Maria Konnikova’s novice-to-fame poker odyssey, "The Biggest Bluff: How I Learned to Pay Attention, Master Myself, and Win", released last week by Penguin Press, serves up the well-written tale of an outsider with no actual poker knowledge -- but considerable other mental skills -- who decides to take a year of her life to see if she can not only learn and succeed at the game, but to understand why and what poker really is, in a quest of knowledge and personal improvement.

It’s an intriguing concept, if not the first such attempt at such a deep dive into the game.

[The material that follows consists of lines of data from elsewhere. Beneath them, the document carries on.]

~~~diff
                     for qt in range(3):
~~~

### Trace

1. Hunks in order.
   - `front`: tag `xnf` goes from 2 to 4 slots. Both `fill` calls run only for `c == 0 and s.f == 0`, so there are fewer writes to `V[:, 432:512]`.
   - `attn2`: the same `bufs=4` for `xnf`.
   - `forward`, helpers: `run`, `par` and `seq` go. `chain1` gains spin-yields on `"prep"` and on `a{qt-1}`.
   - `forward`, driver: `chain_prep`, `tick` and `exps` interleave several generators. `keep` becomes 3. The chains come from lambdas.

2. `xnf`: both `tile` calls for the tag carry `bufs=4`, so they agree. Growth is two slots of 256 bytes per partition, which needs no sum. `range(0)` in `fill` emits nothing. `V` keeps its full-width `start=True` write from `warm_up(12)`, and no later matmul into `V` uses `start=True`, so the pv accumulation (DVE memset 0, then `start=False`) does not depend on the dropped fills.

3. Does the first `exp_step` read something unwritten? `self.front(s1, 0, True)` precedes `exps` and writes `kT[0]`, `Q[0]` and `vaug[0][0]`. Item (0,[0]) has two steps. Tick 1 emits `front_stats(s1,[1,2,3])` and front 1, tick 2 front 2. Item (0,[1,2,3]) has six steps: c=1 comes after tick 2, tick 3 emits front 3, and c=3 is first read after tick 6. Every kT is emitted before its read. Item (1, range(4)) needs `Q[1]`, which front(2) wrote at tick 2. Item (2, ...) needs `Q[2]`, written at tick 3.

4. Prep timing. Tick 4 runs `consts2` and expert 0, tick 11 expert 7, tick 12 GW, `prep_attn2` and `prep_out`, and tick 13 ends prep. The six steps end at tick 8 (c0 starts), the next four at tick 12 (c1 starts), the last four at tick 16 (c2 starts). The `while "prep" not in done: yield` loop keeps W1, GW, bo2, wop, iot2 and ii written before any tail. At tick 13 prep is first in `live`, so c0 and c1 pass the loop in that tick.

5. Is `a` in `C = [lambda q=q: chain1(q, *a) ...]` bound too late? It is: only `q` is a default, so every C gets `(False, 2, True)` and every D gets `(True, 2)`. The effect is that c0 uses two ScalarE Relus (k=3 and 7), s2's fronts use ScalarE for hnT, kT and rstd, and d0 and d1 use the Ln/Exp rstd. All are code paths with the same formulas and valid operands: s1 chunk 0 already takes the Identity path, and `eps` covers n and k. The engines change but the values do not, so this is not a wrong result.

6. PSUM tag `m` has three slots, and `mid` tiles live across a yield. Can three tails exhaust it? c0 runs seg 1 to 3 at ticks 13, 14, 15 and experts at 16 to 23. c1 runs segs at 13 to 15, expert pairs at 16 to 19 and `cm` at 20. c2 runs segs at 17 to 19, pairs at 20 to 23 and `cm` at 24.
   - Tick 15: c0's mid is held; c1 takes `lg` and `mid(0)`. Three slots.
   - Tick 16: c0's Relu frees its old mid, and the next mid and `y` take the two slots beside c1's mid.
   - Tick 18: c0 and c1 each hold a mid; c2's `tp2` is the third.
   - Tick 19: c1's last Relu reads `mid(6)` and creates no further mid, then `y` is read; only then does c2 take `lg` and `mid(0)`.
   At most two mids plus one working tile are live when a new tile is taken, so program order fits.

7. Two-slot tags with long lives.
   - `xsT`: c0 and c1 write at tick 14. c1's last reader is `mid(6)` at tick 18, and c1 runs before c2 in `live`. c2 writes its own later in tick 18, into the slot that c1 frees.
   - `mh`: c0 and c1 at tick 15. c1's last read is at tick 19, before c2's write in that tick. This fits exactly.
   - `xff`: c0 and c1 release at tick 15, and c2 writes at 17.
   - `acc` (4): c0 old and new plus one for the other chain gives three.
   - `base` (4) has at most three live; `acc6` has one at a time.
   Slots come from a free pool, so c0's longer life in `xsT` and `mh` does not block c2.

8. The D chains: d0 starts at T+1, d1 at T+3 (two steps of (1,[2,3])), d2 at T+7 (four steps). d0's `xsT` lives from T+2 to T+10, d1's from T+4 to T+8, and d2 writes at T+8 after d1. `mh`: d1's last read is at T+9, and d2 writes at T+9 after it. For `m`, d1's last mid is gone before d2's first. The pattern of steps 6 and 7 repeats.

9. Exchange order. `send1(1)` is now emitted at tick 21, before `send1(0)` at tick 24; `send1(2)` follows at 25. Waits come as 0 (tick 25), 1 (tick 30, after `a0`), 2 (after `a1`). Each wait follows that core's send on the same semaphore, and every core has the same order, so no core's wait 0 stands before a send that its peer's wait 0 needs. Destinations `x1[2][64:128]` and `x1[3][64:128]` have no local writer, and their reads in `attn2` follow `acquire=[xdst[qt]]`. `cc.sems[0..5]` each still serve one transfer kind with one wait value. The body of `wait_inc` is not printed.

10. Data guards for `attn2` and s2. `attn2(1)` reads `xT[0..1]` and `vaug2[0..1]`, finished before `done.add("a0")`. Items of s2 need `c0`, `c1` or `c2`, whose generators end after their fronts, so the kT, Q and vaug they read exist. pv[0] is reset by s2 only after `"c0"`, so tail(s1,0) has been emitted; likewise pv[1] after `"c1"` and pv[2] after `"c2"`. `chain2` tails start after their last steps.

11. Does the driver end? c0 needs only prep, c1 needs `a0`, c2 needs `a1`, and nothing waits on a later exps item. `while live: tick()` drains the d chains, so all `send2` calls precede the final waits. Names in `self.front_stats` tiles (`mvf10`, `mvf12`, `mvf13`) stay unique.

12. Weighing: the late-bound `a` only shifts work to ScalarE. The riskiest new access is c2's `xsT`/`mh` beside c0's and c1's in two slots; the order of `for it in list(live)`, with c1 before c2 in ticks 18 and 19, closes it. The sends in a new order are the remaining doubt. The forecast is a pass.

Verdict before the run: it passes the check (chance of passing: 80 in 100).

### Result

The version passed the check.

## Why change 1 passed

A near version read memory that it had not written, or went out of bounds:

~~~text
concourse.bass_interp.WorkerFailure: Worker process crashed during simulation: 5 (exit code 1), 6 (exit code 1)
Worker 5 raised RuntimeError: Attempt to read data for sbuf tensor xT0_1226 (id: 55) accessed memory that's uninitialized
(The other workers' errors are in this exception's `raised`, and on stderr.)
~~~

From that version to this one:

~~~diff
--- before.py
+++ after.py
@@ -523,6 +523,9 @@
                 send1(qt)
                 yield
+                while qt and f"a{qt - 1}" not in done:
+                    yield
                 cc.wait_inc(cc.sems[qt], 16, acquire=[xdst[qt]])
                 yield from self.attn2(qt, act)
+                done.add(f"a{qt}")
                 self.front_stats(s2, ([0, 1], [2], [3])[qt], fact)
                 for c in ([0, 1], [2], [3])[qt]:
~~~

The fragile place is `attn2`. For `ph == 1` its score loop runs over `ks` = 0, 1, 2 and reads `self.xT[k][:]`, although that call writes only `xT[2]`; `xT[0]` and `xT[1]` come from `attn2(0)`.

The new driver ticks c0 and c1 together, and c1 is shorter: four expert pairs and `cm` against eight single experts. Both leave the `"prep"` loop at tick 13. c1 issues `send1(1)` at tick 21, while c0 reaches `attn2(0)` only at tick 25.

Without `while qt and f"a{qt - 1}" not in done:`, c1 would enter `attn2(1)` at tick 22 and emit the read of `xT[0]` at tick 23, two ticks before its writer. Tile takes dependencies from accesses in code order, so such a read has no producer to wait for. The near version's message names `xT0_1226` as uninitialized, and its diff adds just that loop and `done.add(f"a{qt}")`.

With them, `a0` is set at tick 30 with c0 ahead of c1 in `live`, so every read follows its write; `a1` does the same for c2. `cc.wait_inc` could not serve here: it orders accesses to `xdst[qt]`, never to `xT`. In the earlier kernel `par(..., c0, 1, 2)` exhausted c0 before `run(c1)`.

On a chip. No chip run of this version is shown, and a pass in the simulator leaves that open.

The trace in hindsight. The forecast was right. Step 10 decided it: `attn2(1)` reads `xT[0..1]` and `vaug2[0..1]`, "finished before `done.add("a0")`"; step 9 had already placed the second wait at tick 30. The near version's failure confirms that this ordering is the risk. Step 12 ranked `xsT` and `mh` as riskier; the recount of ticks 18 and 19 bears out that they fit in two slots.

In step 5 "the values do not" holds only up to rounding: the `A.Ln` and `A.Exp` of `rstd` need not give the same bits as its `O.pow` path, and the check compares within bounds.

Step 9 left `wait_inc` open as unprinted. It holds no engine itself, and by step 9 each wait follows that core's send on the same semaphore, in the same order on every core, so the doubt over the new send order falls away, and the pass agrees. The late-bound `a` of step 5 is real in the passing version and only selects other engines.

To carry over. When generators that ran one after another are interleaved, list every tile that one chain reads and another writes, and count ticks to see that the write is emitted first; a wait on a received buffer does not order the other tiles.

And in the hands of Konnikova, a skilled writer and psychologist by training, it comes off as a slick and entertaining read. From her initial approach to famed veteran pro Erik Seidel to her breakout success at a PokerStars Caribbean Adventure prelim just a year later (which led to her signing on for a short-term stint as a Team PokerStars pro), The Biggest Bluff chronicles Konnikova’s study-intensive efforts to become as good as possible, as fast as possible.

Sometimes, as the story illustrates, the journey is indeed the destination, though here it’s a twinned journey: As much as it’s a story of learning the game, it’s also a psychoanalytic treatise, with Konnikova herself as the test subject. Add in the occasional dose of poker and gambling history, and the recipe is complete.


After the prelude, which finds Konnikova literally crashing out of her first-ever WSOP Main Event in 2017 -- this due to a flare-up of her chronic migraines -- her tale begins with her approaching Seidel, the Poker Hall of Famer and owner of eight WSOP bracelets. Both Konnikova and Seidel are New Yorkers, and Seidel’s interest is piqued when he learns more about Konnikova’s psychology background. It’s an area of special interest to Seidel, and he signs on to teach the would-be player.

Seidel teaches Konnikova not only how to play the game, but how to think about the game in a way few others could, and together they create an intense schedule of study and play, first online (on New Jersey sites, where Konnikova soon travels daily) and then in live events. The online sessions are to teach her the game’s mechanics, and the later move to live play begins the more stringent challenge -- the reading of people.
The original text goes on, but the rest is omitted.